Je m’exécute alors qu’il pivote ses avants bras dans mes mains pour finalement saisir mes poignets. Il fait son mouvement au ralenti, pour que les filles comprennent bien mais je suis incapable de me concentrer sur autre chose que sur sa prise sur moi et je rougis comme une pivoine alors que ses grands mains se referment autour de mes poignets frêles. Sa poigne est douce comme du velours sur mes bras alors que je suis sûre qu’il pourrait les casser par sa force et surtout, son toucher déclenche des réactions chimiques dans mon corps auxquelles je ne m’attendais pas.
Je me sens toute bizarre, aussi fébrile qu’excitée et quelques frissons remontent le long de mes bras alors que de drôles de pensées envahissent mon esprit. J’ai envie de m’enterrer sous le sol alors que j’ai des petits interférences grivoises au sein de mon esprit, je n’en reviens pas et j’ai franchement honte.
Il exécute lentement un mouvement technique et visiblement très efficace, car je suis obligée de le lâcher immédiatement si je ne veux pas que mes nerfs me fassent souffrir le martyr. Ça a le mérite d’attirer complétement mon attention puisque je trouve ça absolument dingue. Il a littéralement réussi à me faire le lâcher en quelques secondes alors que le mouvement était au ralenti et je me projette déjà de reproduire ce geste simple si on m’embêtait. En fait, je suis même complément ravie, je me félicite d’être venue car je viens d’être rassurée dès le premier mouvement.

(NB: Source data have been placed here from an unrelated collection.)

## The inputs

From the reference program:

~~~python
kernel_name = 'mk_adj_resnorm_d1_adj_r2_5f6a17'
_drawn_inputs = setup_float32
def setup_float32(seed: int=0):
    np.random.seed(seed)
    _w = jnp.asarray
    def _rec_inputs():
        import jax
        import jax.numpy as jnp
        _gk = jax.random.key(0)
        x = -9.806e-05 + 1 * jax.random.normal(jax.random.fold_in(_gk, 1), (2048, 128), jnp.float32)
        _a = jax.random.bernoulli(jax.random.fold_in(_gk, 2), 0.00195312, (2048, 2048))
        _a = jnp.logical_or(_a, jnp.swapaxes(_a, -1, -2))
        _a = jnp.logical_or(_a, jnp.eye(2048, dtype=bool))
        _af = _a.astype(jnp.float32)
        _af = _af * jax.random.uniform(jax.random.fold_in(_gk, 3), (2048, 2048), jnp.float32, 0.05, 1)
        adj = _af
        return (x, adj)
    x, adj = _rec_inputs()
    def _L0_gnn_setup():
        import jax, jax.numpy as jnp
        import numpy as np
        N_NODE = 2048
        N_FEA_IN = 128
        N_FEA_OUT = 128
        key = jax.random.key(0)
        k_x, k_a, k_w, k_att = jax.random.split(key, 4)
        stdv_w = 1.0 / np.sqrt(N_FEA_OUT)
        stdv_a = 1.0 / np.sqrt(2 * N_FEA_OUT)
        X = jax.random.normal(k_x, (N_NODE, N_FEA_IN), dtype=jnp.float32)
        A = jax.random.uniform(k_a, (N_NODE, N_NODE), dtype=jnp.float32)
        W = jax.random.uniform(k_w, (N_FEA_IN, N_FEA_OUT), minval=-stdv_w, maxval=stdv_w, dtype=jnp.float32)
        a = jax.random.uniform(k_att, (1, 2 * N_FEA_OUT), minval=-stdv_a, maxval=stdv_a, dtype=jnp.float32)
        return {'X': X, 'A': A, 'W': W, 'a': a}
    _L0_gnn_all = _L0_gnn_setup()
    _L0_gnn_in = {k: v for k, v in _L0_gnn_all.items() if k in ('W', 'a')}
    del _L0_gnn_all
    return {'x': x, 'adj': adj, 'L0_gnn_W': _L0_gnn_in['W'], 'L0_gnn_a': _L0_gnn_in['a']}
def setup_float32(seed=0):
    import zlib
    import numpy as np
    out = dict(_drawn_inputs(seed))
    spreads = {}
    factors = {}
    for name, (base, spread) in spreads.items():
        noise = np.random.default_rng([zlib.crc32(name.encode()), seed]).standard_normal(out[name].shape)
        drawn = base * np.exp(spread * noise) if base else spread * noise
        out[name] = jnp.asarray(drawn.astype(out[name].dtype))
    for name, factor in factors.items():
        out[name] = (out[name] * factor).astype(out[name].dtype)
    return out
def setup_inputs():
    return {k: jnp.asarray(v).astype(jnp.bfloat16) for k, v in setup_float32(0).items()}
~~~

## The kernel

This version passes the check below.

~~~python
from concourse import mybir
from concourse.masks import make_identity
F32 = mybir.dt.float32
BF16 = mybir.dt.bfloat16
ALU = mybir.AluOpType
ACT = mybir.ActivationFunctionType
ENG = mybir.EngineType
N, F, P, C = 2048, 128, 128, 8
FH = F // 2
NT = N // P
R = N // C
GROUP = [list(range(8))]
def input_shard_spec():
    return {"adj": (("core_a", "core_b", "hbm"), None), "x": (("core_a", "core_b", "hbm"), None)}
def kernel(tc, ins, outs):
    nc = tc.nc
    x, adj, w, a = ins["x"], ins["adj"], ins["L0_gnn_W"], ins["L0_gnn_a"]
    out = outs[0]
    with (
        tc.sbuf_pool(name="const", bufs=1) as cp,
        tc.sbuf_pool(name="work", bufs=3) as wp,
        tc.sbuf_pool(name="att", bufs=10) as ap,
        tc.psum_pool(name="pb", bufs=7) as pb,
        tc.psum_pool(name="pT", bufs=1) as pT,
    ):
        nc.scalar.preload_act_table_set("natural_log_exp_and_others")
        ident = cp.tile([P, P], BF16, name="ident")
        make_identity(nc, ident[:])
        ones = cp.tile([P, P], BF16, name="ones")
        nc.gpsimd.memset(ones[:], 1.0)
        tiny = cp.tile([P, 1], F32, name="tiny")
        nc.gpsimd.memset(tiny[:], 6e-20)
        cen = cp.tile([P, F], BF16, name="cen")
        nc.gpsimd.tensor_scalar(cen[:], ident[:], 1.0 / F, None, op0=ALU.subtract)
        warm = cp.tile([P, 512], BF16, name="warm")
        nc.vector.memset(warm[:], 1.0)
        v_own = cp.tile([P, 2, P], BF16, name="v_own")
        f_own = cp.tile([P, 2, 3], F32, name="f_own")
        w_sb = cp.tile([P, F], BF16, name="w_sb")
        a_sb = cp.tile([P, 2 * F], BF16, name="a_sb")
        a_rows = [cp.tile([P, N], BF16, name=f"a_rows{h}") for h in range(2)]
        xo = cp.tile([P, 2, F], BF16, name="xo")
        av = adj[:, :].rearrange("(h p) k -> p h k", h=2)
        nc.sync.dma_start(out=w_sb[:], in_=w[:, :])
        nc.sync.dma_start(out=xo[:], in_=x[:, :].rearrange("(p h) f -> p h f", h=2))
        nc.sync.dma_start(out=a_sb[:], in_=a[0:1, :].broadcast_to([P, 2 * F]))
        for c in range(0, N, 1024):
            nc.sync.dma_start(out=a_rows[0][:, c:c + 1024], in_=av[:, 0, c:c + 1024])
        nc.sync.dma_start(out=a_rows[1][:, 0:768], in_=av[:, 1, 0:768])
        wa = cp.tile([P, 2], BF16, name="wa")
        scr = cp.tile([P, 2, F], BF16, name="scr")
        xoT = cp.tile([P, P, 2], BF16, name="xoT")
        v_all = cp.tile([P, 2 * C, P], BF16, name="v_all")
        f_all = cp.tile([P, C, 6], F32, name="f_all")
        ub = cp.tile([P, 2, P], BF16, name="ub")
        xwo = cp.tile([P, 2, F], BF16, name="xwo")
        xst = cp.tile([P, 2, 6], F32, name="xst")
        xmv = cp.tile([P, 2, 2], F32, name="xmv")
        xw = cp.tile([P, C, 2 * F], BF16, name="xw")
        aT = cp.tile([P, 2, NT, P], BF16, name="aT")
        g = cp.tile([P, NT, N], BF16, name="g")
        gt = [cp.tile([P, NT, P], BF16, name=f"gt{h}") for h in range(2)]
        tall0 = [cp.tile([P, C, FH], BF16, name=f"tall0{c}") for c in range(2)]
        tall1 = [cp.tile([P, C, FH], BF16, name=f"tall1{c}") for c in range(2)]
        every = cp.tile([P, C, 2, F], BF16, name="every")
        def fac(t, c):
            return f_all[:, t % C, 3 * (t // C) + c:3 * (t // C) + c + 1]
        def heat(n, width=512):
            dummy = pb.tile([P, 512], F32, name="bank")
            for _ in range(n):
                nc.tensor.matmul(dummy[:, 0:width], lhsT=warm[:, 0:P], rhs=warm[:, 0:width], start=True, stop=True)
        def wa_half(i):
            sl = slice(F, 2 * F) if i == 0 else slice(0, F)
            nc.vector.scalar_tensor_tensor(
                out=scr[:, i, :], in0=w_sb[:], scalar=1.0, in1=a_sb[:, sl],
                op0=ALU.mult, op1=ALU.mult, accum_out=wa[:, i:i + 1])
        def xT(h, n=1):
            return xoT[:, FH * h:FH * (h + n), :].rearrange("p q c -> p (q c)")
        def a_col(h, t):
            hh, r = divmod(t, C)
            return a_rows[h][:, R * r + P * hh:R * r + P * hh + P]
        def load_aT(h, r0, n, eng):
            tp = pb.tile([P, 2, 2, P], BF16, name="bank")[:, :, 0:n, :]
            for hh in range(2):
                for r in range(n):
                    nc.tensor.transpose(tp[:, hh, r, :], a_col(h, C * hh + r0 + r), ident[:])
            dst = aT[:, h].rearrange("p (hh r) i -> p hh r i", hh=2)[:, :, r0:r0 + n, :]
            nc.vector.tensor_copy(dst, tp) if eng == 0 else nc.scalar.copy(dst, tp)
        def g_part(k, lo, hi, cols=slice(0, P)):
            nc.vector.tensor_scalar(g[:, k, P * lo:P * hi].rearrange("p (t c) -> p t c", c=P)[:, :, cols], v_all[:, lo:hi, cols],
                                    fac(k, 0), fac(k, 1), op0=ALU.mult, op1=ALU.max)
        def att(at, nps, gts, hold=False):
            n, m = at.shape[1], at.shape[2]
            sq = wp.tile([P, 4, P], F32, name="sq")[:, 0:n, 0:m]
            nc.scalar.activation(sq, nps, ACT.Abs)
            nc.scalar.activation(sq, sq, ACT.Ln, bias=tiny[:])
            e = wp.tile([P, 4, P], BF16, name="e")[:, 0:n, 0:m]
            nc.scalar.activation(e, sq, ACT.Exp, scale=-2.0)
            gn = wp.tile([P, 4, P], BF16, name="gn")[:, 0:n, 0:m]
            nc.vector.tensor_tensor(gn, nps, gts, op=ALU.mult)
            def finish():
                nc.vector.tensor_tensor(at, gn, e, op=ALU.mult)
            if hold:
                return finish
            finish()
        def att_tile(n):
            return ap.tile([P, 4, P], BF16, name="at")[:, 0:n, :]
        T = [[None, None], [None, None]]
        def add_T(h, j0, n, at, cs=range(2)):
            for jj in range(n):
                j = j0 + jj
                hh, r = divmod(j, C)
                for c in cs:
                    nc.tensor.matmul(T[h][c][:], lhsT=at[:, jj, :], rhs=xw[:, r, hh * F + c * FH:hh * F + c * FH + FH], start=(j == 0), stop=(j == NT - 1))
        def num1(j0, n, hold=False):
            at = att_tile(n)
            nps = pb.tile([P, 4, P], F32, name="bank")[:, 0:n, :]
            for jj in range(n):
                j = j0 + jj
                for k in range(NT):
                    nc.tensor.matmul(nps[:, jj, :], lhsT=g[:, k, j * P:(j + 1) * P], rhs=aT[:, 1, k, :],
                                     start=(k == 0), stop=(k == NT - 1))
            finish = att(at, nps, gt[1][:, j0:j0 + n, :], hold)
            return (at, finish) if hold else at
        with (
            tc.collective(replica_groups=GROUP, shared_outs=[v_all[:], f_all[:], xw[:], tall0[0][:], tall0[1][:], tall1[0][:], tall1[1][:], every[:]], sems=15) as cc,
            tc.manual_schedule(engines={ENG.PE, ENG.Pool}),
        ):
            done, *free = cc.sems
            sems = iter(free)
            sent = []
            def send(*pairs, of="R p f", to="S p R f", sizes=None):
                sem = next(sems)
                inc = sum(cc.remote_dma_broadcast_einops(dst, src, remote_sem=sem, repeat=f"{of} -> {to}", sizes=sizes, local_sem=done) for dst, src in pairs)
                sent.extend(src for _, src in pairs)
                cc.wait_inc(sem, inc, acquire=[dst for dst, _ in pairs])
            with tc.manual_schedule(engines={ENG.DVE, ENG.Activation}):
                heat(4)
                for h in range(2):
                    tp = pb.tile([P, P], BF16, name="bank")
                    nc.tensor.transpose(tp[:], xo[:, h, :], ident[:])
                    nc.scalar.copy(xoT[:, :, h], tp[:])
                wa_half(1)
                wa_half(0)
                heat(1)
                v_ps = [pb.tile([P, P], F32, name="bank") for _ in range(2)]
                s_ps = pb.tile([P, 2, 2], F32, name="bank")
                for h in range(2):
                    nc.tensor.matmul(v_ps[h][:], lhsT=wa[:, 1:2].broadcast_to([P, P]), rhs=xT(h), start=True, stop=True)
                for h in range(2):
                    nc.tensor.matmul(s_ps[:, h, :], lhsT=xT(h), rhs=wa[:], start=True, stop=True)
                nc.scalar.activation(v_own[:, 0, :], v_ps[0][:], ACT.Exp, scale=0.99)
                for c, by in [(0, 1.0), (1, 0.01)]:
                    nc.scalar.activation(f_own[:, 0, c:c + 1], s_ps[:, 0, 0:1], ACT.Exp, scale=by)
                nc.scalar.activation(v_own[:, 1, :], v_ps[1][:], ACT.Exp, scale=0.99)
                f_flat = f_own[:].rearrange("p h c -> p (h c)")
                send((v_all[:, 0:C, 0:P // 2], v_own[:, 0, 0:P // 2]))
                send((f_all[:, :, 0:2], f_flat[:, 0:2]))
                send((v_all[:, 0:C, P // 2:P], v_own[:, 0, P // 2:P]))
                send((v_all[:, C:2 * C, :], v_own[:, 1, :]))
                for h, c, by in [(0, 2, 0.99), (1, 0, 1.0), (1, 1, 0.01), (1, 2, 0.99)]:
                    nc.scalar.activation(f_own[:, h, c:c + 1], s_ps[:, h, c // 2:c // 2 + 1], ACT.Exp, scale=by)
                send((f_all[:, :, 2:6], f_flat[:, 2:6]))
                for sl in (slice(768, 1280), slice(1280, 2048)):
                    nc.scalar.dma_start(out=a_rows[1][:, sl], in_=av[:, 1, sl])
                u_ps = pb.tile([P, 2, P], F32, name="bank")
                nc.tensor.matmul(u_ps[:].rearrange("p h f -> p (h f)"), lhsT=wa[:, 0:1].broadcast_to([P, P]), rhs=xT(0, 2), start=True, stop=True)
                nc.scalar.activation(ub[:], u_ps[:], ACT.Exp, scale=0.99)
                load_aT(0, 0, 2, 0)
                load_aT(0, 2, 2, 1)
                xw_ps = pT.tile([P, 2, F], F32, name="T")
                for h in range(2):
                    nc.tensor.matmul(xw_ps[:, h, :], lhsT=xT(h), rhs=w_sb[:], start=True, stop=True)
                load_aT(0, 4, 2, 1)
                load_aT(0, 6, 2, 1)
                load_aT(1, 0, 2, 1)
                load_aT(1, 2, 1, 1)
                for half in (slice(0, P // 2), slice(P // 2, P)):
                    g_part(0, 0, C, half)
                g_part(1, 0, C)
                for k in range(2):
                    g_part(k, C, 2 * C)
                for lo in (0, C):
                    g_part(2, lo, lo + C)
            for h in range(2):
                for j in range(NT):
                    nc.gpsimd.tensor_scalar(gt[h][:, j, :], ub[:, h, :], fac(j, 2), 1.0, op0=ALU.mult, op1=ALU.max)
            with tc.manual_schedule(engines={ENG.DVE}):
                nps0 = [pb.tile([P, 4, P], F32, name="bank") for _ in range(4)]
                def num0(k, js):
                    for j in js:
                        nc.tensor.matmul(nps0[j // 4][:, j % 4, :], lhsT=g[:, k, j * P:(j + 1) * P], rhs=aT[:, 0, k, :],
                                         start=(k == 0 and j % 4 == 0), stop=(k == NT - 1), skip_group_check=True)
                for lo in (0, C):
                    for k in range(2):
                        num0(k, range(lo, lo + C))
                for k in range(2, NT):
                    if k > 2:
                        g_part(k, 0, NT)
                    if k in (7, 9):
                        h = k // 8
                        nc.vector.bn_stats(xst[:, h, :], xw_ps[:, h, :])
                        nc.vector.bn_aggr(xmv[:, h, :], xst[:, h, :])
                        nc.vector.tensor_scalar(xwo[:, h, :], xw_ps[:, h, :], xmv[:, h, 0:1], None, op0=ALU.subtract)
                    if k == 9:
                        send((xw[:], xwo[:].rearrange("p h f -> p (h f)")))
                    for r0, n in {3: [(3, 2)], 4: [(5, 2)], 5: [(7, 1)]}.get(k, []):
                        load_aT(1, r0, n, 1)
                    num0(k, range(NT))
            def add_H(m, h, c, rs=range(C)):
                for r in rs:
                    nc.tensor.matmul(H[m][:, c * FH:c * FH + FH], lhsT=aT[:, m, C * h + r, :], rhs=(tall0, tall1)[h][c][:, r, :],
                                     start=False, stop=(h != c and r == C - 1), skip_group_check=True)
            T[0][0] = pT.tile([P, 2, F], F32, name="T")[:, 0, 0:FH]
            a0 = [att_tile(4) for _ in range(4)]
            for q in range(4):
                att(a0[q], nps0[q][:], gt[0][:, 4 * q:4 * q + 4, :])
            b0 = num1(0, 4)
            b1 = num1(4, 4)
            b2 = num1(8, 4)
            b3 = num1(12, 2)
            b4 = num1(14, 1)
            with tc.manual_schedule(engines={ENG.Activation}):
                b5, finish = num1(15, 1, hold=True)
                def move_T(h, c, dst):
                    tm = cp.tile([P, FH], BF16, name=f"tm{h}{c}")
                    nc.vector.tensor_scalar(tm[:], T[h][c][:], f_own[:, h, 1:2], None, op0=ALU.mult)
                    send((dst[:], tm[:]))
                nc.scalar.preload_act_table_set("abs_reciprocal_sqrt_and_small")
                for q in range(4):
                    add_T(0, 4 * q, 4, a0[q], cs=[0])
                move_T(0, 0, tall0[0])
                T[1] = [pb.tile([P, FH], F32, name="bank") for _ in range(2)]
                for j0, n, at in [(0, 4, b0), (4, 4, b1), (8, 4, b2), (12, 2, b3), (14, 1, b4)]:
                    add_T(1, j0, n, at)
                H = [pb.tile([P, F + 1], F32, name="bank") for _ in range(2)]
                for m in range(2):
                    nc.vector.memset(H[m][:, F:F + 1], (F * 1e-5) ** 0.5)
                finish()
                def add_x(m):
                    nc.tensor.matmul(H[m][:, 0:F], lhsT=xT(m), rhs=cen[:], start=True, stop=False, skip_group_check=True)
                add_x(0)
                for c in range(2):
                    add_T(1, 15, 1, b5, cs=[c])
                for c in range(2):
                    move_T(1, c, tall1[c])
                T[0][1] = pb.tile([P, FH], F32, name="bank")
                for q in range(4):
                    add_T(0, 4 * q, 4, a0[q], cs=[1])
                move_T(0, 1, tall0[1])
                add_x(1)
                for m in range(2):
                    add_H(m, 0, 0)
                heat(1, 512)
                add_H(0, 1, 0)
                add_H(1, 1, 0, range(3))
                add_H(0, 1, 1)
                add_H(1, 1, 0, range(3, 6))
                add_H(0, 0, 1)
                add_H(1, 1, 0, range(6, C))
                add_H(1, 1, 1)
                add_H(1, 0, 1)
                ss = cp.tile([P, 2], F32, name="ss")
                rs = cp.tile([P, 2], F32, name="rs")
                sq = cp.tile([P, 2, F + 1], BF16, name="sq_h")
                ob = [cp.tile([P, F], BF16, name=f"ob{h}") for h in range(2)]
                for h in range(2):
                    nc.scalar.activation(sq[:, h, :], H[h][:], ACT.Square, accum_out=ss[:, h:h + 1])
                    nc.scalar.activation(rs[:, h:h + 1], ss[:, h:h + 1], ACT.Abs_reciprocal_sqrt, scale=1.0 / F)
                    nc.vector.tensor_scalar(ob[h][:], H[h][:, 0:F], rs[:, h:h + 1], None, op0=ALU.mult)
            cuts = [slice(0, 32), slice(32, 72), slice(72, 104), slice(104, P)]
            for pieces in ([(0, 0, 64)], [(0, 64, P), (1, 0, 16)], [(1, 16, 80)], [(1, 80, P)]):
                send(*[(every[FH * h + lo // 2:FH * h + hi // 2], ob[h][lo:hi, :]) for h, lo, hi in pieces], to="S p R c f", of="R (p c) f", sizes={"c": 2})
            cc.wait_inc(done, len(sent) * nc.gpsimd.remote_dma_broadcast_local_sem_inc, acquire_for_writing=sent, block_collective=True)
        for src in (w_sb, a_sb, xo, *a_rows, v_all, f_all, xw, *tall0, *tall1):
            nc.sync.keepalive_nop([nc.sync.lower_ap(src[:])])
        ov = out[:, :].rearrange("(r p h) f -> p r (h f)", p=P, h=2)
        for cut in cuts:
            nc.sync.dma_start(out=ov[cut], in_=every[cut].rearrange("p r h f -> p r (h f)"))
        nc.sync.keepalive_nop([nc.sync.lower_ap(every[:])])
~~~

Le deuxième secoue encore plus les foules, il me demande de l’attraper dans mes bras par derrière et toutes les femmes rient aux éclats en se moquant gentiment de moi. Certaines se plient en deux tandis que d’autres me somment d’abandonner la lutte car la « femme » que je veux agresser est bien trop grande pour moi. Hunter a du mal à réprimer son sourire alors qu’il se retourne devant moi et j’essaie de contrôler les battements de mon cœur alors que je l’attrape comme demandé. Je n’ai même pas le temps de savourer son corps de dieu contre le mien qu’il saisit mes mains et une fois de plus, il me fait le lâcher facilement en quelques étapes très simples.
Je suis émerveillée par ce qu’il se passe, ma récente libido se fait enterrer à plate couture par mon cerveau alors que je découvre que je suis capable de repousser un homme qui me tient dans ses bras. C’est une découverte folle et je ne comprends pas bien que ces cours ne soient pas obligatoires pour toutes les femmes de ce monde.